For what? I wondered.

He wasn’t teaching us the basics of gun use and safety for hunting purposes. He was preparing us for some unforeseen doomsday. A day he was sure would come. Like the second coming of Christ. We just didn’t know when. All he knew was that we needed to be prepared.

These days, I wonder if that day is closer than I think. (Some say the world is ending tomorrow, Sept 23rd. Are you ready??)

*

My parents left the Philippines right after Ferdinand Marcos declared martial law. The version they tell me of their immigration story isn’t what I imagine their reality to be. Their version sounds like a storybook: we came here for better opportunity, for the American Dream. I believe that to be partly true. I also believe that they have left out some important things. I imagine them fleeing their homeland; they tell me they just came over here because my dad was offered a medical residency in Ohio. My dad admitted later that he applied to every possible residency in the world just so he could get out. Sounds like flight to me.

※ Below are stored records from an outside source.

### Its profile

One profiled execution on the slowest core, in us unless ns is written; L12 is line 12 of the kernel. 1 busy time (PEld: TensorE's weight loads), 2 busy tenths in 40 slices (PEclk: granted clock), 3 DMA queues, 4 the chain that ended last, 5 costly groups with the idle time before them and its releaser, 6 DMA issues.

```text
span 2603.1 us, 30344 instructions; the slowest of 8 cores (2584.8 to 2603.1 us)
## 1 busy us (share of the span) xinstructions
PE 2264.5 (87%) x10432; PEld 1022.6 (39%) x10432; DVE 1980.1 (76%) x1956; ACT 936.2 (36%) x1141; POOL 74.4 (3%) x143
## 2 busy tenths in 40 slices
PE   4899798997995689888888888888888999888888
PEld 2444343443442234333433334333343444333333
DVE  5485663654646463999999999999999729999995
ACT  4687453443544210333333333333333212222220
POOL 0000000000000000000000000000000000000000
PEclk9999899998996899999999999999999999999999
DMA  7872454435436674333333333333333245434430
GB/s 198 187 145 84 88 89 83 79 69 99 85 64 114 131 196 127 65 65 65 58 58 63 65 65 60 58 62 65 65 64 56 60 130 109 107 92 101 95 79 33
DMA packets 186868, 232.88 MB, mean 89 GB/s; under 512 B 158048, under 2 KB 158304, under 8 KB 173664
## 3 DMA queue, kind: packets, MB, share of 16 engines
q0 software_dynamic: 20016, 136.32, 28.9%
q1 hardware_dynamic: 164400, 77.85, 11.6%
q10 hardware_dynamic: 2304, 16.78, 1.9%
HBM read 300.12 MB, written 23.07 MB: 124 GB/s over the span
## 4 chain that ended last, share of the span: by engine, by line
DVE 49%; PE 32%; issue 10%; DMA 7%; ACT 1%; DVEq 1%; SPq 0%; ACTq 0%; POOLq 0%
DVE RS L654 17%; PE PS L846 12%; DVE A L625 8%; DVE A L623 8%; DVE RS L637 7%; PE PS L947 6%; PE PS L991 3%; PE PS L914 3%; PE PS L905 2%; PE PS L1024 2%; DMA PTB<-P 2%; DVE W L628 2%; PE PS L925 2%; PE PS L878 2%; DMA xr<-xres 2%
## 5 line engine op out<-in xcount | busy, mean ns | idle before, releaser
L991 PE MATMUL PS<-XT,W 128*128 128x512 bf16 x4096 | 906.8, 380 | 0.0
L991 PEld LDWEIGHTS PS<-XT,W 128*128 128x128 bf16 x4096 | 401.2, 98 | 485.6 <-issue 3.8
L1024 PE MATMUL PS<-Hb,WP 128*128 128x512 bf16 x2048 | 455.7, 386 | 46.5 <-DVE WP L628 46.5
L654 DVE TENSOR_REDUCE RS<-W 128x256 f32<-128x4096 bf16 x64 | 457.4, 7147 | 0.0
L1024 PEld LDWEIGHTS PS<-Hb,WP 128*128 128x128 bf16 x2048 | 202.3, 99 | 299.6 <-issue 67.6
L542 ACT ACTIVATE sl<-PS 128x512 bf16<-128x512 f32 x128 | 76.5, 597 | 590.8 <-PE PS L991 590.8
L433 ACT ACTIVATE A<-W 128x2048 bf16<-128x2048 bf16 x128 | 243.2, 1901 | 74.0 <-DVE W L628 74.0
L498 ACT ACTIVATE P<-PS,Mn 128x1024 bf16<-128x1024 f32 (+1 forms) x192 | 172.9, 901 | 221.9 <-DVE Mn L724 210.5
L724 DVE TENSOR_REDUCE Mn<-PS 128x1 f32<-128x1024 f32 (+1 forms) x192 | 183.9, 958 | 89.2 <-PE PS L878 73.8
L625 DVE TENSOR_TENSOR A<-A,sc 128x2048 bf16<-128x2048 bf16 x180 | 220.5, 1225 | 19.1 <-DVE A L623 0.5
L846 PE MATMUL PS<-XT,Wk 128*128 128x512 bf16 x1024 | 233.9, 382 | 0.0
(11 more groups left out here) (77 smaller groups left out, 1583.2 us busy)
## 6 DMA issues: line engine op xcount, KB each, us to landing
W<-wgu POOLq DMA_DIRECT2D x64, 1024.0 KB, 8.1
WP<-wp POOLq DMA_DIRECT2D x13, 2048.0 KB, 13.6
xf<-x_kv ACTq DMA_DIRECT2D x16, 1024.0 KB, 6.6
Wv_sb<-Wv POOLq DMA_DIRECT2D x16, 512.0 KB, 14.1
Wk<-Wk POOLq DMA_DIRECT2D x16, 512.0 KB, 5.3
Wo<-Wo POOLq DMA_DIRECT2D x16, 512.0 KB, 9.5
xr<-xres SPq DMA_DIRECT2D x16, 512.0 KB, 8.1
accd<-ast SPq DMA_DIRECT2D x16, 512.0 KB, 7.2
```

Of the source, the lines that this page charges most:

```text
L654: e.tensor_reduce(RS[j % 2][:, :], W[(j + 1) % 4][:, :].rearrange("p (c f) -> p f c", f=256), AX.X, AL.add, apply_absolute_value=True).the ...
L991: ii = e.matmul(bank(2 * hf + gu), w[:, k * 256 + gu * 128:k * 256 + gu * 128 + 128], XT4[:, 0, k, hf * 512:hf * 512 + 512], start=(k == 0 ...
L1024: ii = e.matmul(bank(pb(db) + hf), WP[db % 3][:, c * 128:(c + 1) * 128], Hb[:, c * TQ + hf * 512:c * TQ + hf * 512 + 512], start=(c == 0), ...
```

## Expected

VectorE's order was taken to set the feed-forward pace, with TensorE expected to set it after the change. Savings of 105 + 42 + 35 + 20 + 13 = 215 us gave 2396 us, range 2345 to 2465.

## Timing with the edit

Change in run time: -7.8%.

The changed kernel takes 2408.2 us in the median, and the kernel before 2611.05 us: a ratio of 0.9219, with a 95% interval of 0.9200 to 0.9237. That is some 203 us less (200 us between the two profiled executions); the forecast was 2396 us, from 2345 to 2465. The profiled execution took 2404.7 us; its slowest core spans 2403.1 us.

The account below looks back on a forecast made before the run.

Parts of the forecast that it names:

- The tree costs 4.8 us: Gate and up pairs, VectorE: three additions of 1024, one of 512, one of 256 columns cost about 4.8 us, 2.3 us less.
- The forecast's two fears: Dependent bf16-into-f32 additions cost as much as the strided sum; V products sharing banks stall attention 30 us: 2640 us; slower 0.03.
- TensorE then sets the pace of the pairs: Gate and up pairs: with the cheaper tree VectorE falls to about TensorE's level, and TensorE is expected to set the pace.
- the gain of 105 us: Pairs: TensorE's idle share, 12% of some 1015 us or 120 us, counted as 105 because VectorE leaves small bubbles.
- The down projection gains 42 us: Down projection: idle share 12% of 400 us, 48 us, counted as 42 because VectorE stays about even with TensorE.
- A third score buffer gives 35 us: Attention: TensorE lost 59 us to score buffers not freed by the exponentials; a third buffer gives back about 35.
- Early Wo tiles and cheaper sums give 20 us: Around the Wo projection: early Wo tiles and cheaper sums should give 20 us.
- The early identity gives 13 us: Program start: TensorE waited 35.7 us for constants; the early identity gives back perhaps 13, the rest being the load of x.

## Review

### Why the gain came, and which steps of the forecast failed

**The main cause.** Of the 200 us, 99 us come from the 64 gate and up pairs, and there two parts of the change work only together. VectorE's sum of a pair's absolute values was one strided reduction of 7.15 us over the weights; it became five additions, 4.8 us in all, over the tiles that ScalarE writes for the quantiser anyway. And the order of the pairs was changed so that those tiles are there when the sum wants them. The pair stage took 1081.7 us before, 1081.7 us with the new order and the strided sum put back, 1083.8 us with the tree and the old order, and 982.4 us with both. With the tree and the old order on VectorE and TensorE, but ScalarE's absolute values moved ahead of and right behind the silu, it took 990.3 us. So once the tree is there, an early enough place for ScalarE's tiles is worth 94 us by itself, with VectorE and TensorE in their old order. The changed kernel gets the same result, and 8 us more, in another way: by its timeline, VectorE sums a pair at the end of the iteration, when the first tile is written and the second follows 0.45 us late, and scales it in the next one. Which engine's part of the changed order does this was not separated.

I try to imagine what it might have been like to be given a small window to leave. To hurry, to get married, pack your things, and say goodbye to your family, not knowing if you’d see them again, not knowing if you’d see your homeland again. But knowing that this was your only shot out. And you needed to get out. Who knew what would happen if you stayed.

I think about this often when I consider what I have inherited from my dad.

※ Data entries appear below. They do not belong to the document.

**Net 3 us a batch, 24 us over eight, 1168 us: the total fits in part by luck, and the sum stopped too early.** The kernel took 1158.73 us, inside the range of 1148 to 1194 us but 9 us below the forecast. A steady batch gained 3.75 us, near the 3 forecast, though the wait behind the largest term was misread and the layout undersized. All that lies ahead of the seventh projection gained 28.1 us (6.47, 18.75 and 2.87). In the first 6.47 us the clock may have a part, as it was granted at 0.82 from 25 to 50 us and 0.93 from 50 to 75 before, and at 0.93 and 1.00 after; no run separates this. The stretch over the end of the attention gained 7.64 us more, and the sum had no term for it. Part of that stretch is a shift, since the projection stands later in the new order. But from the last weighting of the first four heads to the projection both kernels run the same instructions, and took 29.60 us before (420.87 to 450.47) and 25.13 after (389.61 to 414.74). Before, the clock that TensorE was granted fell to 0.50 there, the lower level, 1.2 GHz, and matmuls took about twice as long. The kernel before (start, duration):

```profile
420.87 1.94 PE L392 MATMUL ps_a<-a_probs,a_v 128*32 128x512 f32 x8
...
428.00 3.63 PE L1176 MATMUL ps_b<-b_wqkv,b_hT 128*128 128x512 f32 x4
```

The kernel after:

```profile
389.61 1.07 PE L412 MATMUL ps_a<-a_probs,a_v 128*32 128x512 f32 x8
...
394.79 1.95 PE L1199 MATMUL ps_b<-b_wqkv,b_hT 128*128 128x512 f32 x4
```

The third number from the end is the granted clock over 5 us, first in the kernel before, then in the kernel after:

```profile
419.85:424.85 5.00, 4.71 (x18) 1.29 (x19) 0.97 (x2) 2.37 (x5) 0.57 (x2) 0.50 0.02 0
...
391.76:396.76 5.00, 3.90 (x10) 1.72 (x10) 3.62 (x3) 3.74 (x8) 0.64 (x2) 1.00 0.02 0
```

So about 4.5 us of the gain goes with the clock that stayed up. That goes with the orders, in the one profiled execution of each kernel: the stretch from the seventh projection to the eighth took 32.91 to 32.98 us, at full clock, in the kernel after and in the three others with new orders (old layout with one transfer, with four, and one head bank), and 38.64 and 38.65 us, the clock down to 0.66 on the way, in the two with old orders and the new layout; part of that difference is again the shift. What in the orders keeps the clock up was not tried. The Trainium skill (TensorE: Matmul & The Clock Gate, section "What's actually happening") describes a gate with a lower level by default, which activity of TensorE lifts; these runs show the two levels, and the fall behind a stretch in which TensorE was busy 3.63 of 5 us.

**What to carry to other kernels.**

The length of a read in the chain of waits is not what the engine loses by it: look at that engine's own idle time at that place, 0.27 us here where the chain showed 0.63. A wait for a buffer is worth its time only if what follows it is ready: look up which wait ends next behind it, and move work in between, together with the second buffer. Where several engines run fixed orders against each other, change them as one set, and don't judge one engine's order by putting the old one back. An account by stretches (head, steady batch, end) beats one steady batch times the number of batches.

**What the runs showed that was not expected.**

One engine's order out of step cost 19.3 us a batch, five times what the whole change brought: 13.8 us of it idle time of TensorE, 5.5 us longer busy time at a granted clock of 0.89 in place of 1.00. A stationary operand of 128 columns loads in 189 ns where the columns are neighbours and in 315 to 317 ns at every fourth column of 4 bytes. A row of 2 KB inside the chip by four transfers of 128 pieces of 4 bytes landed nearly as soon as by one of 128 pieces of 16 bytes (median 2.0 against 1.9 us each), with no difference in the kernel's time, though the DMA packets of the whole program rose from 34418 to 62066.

Be prepared, he says. Not in the Boy Scout way, but in the “conspiracy-theorist-the-apocalypse-is-coming” kind of way. In a Doomsday Prepper kind of way. But with an immigrant’s flair.

The result?

I stock up on things. Just in case. Costco is my friend and enemy (aka frenemy). It is my biggest monthly expense. You never know when you’ll need 500 ziploc bags. Or when you’ll run out of toilet paper and not be able to make it to the store in time. But make sure that you use every bit of it (even the little shreds that are stuck to the cardboard tube) before you replace the roll. Do. Not. Waste.

Also, paranoia is mandatory.

Trust no one. Be suspicious of everyone. Trust must be earned; it is not automatically given. You must prove to me that you are trustworthy. Sometimes, though, I forget this lesson – I blindly trust and love folks who end up letting me down. And that sucks. Sometimes, though, sometimes folks surprise me.

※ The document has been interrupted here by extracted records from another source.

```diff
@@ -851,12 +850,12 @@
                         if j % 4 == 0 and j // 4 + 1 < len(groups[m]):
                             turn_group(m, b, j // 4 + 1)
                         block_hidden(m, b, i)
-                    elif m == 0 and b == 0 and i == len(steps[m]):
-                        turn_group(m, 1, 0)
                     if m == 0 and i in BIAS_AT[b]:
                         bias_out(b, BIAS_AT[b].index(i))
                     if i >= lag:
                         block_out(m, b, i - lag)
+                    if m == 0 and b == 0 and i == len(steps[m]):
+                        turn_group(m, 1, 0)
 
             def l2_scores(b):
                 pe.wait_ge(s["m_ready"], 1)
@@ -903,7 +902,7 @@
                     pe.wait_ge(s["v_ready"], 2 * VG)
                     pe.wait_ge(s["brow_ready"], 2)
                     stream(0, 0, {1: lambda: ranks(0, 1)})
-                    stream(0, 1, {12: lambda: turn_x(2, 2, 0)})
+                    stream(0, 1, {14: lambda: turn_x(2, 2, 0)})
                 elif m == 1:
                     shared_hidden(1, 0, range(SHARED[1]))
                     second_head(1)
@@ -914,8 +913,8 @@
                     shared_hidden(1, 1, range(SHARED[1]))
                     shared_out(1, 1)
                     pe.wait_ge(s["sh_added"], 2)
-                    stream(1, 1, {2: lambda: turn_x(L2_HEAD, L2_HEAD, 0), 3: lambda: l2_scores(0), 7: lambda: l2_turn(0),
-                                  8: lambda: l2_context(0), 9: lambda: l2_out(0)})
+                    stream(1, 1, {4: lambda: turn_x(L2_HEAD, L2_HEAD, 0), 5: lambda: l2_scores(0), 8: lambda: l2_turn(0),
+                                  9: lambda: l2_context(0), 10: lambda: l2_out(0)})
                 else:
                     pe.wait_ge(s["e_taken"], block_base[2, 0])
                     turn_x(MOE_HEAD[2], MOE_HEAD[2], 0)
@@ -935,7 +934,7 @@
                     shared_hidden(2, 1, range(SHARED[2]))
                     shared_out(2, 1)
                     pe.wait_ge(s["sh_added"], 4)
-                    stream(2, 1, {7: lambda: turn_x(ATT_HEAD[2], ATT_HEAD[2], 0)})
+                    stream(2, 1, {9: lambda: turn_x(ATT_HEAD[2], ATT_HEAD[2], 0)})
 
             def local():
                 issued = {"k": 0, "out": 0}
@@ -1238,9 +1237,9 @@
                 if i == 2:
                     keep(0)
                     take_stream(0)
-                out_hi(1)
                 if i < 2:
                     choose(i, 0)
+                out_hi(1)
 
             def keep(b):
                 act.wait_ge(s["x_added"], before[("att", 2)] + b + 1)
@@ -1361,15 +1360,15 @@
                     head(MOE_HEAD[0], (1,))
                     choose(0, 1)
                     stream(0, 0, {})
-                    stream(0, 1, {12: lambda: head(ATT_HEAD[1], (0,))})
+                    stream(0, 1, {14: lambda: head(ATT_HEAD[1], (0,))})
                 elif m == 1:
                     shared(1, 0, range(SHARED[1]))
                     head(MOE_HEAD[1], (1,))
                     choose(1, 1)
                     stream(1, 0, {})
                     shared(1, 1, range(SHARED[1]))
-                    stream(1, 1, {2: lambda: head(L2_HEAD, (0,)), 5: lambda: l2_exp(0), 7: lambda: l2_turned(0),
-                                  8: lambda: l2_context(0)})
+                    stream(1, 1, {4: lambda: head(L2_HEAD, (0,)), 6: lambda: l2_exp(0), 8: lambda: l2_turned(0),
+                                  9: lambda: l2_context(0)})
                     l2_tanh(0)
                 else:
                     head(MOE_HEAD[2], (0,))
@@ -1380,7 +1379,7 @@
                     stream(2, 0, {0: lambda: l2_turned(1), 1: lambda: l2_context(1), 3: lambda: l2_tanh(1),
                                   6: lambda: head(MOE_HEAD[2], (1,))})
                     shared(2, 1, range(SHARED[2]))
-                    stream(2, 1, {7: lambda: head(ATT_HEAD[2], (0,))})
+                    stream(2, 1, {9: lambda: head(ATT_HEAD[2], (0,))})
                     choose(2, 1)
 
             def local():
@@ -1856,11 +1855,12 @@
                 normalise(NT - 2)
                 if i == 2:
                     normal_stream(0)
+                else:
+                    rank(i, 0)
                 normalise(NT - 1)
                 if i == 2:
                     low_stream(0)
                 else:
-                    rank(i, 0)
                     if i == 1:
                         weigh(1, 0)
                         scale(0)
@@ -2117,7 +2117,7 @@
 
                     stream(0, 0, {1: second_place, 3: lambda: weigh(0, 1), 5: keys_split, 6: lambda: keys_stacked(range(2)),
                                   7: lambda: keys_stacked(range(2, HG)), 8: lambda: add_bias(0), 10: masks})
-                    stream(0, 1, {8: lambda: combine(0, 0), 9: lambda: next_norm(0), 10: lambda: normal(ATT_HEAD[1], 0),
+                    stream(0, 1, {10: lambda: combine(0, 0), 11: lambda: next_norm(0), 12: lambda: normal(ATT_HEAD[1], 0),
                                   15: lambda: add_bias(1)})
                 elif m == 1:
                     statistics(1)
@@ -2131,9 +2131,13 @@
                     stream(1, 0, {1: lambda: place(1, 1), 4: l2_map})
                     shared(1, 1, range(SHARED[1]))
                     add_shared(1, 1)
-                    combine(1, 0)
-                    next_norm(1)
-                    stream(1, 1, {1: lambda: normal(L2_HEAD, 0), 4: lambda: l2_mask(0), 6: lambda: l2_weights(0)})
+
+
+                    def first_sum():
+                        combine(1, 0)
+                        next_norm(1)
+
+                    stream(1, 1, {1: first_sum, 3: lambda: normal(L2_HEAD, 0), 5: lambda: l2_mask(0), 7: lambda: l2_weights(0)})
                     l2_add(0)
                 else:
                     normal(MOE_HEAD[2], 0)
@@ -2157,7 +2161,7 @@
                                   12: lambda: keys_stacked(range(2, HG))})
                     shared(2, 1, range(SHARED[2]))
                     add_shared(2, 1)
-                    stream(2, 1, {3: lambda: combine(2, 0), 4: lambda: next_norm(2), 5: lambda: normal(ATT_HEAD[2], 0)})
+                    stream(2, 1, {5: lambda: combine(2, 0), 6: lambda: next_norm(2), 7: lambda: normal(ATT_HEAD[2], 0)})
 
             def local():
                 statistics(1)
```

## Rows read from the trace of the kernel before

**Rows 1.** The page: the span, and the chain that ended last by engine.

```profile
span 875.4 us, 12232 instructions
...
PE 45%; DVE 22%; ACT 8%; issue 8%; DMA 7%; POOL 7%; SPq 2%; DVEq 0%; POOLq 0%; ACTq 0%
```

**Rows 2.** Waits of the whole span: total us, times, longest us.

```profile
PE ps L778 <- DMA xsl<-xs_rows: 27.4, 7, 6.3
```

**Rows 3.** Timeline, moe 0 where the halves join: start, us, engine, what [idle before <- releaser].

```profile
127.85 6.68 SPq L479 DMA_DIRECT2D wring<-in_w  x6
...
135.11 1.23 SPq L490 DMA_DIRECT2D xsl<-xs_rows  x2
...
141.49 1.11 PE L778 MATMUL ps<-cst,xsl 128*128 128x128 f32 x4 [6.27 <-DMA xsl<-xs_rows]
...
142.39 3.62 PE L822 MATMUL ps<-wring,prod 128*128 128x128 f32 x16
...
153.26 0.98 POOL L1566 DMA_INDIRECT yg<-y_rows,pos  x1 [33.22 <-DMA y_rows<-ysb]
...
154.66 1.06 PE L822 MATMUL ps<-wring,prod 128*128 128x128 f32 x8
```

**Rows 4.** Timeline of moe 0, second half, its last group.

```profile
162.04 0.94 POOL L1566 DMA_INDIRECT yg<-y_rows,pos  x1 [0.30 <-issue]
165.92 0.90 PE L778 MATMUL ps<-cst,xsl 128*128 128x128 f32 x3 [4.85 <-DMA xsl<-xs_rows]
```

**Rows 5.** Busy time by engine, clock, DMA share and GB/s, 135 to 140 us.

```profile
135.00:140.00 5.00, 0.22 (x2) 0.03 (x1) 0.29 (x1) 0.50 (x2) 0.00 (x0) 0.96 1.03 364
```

Be able to defend yourself. That right to bear arms? Your best freaking friend. Well, at least my dad’s best friend.

*

How much do we inherit from our parents, our grandparents? Our great-grandparents and so on? Sure, we might get their eye color or their hair texture or height. But what about the invisible traits? A knack for financial management inherited from a (great-)grandmother who lived during the Depression? A muted feeling of being “on alert” inherited from a war veteran? There have been studies about how our genes change due to lived experiences like trauma, and how those genes carry these memories, get passed down through the generations.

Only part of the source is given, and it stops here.